# WHAT YOU ARE ASKED TO DO
Entries follow. Give back exactly the lines starting at the one containing "Steps and rivals" and ending at the one containing "- The attention, forecast", and no other lines.

# Data excerpts
━━━

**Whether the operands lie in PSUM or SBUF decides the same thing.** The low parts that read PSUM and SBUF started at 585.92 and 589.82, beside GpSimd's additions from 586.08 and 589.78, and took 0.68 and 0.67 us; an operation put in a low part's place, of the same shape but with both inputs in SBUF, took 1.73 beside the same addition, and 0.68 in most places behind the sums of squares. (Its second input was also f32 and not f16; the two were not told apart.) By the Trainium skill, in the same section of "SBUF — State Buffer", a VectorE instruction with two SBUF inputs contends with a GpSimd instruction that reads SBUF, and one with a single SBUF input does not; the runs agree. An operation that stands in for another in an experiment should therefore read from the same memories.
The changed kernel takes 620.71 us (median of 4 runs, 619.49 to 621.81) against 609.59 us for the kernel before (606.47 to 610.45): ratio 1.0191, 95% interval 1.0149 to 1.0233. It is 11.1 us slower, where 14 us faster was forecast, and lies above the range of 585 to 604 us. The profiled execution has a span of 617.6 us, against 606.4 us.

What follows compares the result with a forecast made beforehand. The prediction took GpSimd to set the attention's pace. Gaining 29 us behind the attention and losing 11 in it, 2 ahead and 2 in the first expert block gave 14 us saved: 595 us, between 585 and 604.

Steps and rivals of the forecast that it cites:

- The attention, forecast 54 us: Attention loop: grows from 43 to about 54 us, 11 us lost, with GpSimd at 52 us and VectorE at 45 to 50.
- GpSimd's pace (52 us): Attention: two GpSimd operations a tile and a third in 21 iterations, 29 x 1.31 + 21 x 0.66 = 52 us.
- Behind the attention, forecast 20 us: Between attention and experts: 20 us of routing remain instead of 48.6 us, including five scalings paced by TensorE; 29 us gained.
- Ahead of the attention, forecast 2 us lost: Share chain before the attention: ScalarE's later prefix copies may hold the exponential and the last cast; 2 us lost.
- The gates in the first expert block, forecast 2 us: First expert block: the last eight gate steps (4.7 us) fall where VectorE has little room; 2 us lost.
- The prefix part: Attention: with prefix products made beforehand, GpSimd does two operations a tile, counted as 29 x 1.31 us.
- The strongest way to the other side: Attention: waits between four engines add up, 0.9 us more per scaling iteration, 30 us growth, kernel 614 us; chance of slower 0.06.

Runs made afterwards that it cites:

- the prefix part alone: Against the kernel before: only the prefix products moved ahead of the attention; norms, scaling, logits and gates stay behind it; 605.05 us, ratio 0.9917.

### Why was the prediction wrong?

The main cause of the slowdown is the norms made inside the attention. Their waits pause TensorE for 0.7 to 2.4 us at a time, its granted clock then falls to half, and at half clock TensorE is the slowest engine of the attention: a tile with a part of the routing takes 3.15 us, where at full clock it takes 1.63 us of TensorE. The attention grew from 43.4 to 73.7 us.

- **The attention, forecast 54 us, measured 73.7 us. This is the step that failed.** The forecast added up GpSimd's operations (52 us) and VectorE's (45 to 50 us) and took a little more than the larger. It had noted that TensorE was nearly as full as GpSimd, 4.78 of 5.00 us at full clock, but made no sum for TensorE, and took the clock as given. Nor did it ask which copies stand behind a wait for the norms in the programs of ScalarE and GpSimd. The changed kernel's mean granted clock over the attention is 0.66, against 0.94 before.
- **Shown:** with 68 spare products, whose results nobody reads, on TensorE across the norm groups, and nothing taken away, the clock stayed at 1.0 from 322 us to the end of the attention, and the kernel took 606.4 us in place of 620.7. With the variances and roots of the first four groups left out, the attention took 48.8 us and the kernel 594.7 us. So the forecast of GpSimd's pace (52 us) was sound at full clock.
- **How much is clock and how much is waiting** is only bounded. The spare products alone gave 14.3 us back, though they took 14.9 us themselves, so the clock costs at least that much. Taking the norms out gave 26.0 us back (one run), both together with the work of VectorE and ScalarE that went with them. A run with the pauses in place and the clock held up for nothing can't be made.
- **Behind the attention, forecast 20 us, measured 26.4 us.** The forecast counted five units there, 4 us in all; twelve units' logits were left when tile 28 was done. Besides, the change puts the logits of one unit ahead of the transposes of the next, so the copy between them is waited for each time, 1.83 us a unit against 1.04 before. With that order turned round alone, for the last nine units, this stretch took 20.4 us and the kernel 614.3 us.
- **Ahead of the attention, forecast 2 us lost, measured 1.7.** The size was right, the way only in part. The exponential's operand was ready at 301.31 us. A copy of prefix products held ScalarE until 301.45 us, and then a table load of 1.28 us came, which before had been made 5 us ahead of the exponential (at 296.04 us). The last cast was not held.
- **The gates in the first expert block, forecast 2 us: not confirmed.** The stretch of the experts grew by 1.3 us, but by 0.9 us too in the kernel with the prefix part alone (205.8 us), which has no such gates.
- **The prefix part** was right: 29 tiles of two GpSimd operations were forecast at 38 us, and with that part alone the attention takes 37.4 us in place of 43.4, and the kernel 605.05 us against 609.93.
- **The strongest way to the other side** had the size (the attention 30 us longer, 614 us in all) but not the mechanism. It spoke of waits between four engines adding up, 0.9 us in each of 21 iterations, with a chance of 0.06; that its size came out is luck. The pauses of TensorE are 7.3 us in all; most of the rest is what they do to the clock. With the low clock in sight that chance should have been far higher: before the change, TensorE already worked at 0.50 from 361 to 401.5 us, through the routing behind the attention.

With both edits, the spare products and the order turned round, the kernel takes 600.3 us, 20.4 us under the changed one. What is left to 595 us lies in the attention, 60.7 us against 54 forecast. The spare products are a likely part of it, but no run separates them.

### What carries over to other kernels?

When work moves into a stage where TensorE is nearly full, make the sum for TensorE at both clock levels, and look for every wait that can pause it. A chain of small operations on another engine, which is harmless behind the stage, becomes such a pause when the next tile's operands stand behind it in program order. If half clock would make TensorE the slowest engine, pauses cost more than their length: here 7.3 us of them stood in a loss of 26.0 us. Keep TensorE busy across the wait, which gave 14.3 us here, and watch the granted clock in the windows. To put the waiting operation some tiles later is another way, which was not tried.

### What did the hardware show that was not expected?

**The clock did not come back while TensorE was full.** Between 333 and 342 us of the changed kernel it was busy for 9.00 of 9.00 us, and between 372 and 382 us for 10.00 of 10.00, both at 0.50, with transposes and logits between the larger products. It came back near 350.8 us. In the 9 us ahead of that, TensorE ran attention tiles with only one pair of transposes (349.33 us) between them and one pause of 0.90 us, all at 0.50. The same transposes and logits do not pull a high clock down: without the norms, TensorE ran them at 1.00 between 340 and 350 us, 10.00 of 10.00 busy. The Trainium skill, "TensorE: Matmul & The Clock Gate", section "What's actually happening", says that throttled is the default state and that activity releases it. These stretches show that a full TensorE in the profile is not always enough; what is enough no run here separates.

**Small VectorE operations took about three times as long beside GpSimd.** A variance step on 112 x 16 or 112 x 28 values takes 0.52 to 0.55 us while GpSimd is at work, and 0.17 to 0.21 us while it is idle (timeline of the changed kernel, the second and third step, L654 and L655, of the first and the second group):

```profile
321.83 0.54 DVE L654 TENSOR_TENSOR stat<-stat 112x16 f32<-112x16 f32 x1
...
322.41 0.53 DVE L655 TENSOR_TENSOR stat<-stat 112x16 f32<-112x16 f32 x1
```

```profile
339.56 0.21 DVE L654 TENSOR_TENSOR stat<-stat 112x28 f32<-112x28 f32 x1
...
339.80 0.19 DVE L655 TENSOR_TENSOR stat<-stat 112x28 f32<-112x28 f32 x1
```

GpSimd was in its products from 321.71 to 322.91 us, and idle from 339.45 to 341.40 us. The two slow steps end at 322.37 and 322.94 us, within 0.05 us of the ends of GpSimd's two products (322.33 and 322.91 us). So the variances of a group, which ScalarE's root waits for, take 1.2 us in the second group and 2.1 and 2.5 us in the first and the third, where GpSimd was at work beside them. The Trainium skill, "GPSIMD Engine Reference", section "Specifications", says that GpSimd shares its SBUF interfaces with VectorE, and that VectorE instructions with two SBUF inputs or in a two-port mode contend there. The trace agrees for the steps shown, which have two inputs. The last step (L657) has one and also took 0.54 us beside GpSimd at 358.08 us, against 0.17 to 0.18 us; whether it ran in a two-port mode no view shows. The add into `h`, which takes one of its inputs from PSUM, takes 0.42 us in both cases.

━━━

# WRITTEN ANSWER
Steps and rivals of the forecast that it cites:

- The attention, forecast 54 us: Attention loop: grows from 43 to about 54 us, 11 us lost, with GpSimd at 52 us and VectorE at 45 to 50.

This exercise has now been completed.